Your answer should be the exact lines of the data below from the one containing "the span) |" through the one containing "The kernel became"; please include nothing else.

BEGIN Records supplied

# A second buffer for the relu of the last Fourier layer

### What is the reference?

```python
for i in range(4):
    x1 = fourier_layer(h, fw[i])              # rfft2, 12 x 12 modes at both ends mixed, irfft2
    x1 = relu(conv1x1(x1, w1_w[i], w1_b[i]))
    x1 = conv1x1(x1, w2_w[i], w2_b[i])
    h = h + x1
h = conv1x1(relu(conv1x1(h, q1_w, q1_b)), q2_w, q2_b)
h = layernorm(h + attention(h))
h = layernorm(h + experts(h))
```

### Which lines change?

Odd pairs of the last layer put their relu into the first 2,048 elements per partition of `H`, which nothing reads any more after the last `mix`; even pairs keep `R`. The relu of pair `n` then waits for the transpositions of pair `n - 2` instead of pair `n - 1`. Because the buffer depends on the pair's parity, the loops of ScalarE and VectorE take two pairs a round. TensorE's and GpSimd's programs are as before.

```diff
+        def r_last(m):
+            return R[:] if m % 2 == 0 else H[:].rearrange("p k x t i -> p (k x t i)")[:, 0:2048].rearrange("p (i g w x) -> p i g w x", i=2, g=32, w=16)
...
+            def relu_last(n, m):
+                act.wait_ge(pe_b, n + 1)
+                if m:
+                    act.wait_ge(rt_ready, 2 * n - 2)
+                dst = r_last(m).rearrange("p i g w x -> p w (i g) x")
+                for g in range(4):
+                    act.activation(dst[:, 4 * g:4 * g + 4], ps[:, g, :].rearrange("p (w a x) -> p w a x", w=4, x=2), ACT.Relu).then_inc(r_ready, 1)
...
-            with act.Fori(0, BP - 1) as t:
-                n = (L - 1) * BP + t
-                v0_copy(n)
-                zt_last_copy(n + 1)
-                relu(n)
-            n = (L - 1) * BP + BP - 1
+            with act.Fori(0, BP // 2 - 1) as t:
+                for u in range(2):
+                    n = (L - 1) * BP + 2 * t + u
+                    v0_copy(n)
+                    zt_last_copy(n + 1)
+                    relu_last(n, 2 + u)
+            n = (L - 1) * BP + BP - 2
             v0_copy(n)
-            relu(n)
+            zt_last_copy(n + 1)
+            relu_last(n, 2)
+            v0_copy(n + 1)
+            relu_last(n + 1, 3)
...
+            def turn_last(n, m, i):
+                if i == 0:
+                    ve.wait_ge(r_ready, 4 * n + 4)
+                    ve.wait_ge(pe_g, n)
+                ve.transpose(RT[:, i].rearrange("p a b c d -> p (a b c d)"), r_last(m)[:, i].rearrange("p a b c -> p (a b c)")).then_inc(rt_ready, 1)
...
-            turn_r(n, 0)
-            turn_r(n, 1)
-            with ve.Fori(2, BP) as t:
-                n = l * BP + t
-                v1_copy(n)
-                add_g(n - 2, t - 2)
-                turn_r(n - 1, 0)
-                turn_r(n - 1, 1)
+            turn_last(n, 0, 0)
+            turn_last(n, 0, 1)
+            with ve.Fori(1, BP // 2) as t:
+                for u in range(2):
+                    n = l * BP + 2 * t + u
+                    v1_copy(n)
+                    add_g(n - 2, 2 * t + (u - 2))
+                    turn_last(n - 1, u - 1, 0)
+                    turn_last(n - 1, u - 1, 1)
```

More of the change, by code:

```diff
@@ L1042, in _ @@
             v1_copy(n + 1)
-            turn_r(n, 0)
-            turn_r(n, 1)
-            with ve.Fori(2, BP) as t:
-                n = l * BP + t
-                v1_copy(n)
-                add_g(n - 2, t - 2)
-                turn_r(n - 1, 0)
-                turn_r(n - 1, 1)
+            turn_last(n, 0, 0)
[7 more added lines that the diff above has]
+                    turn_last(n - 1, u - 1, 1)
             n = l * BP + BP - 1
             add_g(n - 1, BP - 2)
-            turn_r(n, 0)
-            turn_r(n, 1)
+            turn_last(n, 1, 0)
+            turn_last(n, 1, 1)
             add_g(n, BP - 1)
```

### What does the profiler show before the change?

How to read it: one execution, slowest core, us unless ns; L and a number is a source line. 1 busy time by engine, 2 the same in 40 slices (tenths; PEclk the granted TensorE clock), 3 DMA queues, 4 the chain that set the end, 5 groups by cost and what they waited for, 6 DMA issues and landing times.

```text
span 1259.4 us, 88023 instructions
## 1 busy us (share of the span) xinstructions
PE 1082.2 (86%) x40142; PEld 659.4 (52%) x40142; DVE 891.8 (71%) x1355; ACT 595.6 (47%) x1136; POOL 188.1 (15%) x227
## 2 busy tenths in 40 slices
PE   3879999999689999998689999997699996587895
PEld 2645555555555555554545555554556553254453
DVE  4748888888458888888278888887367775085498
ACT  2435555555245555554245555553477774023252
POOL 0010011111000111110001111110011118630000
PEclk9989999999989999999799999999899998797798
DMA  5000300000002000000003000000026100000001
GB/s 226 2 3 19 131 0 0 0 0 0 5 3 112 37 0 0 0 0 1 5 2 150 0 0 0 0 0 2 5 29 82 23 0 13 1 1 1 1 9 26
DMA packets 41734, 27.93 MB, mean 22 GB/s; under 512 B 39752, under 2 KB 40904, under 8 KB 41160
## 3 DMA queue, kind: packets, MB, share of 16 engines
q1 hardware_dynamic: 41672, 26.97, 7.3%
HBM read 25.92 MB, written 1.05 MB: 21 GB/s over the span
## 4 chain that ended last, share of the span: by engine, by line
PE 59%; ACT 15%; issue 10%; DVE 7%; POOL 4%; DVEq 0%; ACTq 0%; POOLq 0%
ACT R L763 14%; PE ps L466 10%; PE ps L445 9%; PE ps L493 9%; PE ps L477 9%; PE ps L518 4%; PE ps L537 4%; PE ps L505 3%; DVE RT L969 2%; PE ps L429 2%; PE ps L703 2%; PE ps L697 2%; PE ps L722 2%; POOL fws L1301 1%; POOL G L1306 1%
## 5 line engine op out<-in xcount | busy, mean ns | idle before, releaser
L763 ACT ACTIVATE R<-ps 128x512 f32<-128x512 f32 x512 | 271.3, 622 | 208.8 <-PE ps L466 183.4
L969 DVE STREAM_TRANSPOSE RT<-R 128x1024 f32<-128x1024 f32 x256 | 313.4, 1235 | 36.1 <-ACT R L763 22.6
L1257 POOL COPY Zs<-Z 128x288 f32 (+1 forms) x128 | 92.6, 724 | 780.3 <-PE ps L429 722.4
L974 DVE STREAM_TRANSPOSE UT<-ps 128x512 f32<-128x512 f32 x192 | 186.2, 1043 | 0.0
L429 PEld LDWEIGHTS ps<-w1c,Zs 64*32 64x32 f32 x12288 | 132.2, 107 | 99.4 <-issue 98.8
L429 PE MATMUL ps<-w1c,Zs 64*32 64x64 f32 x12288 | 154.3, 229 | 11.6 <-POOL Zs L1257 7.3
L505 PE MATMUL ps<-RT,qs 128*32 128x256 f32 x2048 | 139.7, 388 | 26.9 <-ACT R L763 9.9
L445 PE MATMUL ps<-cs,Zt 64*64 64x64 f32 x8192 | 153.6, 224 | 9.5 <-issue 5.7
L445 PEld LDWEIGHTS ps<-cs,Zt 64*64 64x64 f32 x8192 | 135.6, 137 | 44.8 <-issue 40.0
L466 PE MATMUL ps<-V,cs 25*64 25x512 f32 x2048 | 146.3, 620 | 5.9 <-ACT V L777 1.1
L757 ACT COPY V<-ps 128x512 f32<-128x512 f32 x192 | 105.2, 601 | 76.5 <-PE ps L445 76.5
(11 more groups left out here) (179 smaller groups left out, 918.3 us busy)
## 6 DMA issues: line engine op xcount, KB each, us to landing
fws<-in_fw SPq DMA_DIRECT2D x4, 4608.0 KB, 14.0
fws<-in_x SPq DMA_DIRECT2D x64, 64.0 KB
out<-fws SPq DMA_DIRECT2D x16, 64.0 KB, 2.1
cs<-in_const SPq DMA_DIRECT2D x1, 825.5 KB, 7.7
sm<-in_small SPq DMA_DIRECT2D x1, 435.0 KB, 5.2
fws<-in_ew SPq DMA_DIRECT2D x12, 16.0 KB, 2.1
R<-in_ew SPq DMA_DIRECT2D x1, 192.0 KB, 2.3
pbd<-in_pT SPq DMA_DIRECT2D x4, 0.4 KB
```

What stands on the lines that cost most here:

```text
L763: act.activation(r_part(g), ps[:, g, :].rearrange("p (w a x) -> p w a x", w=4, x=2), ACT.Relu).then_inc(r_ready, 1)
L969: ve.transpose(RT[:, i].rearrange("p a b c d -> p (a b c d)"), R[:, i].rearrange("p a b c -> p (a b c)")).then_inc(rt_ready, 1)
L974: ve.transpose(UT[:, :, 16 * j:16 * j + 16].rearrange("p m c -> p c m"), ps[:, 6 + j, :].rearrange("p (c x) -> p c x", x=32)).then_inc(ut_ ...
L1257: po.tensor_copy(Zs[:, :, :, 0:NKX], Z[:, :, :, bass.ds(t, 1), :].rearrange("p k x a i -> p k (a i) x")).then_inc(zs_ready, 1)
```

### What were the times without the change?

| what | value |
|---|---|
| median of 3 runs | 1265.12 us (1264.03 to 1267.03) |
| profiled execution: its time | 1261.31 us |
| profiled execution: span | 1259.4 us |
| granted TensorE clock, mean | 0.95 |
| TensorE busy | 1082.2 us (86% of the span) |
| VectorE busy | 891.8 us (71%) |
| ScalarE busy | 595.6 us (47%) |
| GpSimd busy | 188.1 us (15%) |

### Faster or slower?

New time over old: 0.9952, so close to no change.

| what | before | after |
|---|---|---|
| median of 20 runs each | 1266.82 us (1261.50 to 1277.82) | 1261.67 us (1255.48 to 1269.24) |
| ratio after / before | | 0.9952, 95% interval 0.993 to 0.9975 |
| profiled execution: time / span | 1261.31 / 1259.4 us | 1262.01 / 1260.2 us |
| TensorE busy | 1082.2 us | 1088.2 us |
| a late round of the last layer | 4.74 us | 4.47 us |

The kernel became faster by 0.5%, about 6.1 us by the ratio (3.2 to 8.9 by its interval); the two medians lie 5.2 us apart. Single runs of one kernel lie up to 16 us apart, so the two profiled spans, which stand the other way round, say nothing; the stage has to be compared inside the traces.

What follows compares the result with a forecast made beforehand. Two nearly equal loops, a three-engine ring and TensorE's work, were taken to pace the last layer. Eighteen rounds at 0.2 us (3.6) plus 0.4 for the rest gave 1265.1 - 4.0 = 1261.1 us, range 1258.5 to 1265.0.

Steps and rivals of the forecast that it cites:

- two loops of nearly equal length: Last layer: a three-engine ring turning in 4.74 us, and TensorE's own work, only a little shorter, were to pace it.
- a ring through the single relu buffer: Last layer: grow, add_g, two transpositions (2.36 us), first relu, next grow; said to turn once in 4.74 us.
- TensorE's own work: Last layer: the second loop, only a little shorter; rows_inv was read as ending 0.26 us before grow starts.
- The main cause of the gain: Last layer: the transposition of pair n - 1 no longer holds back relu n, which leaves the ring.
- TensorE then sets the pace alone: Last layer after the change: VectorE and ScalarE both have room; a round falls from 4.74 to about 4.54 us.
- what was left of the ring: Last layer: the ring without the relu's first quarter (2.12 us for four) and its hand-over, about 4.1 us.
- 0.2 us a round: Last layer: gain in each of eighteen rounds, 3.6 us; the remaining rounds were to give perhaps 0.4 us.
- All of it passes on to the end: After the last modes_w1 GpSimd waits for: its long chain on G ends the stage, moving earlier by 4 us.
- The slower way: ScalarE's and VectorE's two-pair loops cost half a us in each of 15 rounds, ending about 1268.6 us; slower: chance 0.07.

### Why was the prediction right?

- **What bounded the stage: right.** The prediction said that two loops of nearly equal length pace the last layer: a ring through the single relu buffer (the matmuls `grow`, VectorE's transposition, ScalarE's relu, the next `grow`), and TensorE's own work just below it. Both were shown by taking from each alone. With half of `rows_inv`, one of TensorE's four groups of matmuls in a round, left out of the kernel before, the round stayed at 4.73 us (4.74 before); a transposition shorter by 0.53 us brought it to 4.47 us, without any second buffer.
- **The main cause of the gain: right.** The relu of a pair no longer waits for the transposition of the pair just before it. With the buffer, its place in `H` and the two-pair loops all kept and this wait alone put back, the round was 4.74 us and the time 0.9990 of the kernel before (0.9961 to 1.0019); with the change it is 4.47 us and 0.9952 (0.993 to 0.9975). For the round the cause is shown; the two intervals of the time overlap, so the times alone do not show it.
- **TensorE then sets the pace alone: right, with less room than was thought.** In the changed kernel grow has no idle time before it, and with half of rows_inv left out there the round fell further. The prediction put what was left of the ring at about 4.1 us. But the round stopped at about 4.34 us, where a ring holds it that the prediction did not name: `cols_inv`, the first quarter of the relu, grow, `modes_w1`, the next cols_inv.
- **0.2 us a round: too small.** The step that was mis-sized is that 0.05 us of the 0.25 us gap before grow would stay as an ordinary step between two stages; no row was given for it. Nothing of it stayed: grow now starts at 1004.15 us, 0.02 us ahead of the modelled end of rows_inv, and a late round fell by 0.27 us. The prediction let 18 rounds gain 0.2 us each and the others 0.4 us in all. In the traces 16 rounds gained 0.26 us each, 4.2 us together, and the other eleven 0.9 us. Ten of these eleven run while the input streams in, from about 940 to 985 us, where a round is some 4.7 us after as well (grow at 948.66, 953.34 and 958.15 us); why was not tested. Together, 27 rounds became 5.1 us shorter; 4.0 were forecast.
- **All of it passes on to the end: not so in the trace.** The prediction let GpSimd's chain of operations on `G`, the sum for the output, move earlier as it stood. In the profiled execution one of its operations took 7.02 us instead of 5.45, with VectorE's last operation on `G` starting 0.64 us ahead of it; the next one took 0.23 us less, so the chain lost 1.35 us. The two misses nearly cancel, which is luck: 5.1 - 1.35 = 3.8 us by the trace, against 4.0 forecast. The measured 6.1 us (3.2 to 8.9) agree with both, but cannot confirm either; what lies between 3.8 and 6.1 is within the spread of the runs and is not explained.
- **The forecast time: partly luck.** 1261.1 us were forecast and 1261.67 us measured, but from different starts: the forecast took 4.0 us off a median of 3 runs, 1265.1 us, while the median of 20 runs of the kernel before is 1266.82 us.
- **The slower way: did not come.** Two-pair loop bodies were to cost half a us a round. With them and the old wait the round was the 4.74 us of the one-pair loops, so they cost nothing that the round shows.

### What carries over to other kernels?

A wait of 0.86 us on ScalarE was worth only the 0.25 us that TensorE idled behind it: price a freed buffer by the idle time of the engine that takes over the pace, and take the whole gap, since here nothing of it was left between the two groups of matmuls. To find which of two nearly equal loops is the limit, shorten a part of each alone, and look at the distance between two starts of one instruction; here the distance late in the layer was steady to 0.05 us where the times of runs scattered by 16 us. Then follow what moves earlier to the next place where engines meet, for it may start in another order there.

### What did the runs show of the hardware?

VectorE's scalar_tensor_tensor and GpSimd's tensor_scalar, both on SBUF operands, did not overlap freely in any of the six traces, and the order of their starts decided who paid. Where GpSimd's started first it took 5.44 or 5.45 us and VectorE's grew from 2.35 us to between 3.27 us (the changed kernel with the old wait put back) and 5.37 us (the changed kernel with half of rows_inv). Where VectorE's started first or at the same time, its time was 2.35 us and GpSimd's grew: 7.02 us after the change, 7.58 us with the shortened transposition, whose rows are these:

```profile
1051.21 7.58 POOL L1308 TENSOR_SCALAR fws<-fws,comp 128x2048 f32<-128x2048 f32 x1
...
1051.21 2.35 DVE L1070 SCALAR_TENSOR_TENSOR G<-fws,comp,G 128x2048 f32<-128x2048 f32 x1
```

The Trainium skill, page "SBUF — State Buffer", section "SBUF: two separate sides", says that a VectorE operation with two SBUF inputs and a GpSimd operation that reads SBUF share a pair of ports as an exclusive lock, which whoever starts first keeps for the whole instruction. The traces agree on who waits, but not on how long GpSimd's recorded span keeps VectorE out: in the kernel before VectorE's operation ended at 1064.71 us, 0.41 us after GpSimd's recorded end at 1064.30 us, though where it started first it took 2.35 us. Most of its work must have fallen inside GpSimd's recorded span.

END Records supplied

Problem solution:
| TensorE busy | 1082.2 us (86% of the span) |
| VectorE busy | 891.8 us (71%) |
| ScalarE busy | 595.6 us (47%) |
| GpSimd busy | 188.1 us (15%) |

### Faster or slower?

New time over old: 0.9952, so close to no change.

| what | before | after |
|---|---|---|
| median of 20 runs each | 1266.82 us (1261.50 to 1277.82) | 1261.67 us (1255.48 to 1269.24) |
| ratio after / before | | 0.9952, 95% interval 0.993 to 0.9975 |
| profiled execution: time / span | 1261.31 / 1259.4 us | 1262.01 / 1260.2 us |
| TensorE busy | 1082.2 us | 1088.2 us |
| a late round of the last layer | 4.74 us | 4.47 us |

The kernel became faster by 0.5%, about 6.1 us by the ratio (3.2 to 8.9 by its interval); the two medians lie 5.2 us apart. Single runs of one kernel lie up to 16 us apart, so the two profiled spans, which stand the other way round, say nothing; the stage has to be compared inside the traces.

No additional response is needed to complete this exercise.